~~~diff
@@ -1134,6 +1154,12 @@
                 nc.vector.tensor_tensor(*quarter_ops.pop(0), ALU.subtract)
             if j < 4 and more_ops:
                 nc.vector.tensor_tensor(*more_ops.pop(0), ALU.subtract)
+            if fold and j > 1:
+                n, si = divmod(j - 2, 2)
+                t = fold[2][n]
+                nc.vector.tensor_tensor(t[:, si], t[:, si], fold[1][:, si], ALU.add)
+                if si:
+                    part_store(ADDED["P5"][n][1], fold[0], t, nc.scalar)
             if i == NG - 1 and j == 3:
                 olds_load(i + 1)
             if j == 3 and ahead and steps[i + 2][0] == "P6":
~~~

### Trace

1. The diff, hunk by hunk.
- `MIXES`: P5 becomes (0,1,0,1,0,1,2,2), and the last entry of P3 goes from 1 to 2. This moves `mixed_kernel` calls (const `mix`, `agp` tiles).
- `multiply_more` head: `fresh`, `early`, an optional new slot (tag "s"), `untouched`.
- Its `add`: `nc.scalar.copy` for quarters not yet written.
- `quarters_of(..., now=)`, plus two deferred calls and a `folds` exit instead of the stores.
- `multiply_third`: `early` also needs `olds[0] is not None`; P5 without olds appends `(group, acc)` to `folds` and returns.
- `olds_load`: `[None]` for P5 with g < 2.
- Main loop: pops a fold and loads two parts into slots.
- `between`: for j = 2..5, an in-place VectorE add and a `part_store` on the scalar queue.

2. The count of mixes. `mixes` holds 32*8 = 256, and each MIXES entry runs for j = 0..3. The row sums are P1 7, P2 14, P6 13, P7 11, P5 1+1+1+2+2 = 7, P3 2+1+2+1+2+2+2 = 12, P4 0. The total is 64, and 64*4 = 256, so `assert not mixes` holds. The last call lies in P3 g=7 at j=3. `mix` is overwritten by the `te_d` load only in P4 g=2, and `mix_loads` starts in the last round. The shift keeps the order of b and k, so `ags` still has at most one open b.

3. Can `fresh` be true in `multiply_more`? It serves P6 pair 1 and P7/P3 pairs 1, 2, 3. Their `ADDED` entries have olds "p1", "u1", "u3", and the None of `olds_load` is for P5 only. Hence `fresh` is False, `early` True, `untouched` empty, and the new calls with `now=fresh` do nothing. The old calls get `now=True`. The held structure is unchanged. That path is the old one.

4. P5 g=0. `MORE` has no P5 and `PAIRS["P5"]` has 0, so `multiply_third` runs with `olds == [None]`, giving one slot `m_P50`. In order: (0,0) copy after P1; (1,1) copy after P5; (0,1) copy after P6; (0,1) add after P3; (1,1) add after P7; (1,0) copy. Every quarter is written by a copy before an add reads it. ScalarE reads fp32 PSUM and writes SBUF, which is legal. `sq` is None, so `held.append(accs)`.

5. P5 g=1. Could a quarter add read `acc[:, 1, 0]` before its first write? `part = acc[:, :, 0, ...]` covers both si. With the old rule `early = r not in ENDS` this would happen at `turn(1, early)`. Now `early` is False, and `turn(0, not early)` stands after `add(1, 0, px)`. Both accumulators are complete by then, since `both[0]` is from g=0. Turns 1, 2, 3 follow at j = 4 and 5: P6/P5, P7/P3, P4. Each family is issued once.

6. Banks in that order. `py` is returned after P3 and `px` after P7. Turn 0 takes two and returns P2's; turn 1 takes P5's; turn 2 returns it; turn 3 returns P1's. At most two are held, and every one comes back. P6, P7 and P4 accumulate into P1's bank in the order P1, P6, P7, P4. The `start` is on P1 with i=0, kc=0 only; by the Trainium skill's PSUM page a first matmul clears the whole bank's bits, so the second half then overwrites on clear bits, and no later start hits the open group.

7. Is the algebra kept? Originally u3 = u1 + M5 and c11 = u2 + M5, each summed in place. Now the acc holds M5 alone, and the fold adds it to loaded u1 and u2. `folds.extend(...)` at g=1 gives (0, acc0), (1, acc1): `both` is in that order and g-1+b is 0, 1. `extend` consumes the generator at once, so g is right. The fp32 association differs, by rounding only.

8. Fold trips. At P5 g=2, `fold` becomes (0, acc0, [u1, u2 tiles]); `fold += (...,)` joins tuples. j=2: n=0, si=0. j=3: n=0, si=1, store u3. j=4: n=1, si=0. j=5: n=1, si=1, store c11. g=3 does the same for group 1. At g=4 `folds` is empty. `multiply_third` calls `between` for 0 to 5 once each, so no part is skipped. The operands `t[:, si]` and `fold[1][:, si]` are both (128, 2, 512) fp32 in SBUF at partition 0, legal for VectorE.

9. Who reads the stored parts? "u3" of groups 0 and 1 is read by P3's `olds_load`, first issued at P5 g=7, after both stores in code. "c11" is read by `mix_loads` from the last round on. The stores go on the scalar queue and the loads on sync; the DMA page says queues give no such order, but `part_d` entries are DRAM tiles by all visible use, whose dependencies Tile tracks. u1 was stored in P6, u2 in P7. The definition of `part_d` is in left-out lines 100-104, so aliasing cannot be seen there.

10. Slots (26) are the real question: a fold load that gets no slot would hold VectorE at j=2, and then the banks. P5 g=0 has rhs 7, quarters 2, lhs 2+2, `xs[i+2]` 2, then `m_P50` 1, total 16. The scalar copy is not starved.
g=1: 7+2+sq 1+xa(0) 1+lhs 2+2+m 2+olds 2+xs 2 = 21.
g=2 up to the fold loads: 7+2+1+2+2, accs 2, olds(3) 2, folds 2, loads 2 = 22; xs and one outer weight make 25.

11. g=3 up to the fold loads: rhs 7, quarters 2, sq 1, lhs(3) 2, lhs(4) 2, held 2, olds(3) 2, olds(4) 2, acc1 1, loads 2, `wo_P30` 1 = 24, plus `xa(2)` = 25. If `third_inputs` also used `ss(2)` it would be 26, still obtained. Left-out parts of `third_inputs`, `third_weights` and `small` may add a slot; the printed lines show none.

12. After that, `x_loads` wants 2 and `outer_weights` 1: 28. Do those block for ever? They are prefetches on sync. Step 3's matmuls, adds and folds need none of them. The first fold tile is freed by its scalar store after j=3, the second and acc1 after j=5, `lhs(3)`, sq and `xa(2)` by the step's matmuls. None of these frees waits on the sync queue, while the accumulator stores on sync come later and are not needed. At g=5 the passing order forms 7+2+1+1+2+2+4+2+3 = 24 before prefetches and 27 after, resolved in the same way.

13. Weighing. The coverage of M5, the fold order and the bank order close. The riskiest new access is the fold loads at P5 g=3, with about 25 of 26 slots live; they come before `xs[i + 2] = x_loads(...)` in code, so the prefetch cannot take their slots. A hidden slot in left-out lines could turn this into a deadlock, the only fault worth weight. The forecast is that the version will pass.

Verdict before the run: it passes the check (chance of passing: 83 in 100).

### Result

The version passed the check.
====
TASK GOAL:
The response must hold only the lines above from the line with "9. Who reads" through the line with "the same way.", each copied exactly, both ends kept.

THE COMPLETED TASK:
9. Who reads the stored parts? "u3" of groups 0 and 1 is read by P3's `olds_load`, first issued at P5 g=7, after both stores in code. "c11" is read by `mix_loads` from the last round on. The stores go on the scalar queue and the loads on sync; the DMA page says queues give no such order, but `part_d` entries are DRAM tiles by all visible use, whose dependencies Tile tracks. u1 was stored in P6, u2 in P7. The definition of `part_d` is in left-out lines 100-104, so aliasing cannot be seen there.

10. Slots (26) are the real question: a fold load that gets no slot would hold VectorE at j=2, and then the banks. P5 g=0 has rhs 7, quarters 2, lhs 2+2, `xs[i+2]` 2, then `m_P50` 1, total 16. The scalar copy is not starved.
g=1: 7+2+sq 1+xa(0) 1+lhs 2+2+m 2+olds 2+xs 2 = 21.
g=2 up to the fold loads: 7+2+1+2+2, accs 2, olds(3) 2, folds 2, loads 2 = 22; xs and one outer weight make 25.

11. g=3 up to the fold loads: rhs 7, quarters 2, sq 1, lhs(3) 2, lhs(4) 2, held 2, olds(3) 2, olds(4) 2, acc1 1, loads 2, `wo_P30` 1 = 24, plus `xa(2)` = 25. If `third_inputs` also used `ss(2)` it would be 26, still obtained. Left-out parts of `third_inputs`, `third_weights` and `small` may add a slot; the printed lines show none.

12. After that, `x_loads` wants 2 and `outer_weights` 1: 28. Do those block for ever? They are prefetches on sync. Step 3's matmuls, adds and folds need none of them. The first fold tile is freed by its scalar store after j=3, the second and acc1 after j=5, `lhs(3)`, sq and `xa(2)` by the step's matmuls. None of these frees waits on the sync queue, while the accumulator stores on sync come later and are not needed. At g=5 the passing order forms 7+2+1+1+2+2+4+2+3 = 24 before prefetches and 27 after, resolved in the same way.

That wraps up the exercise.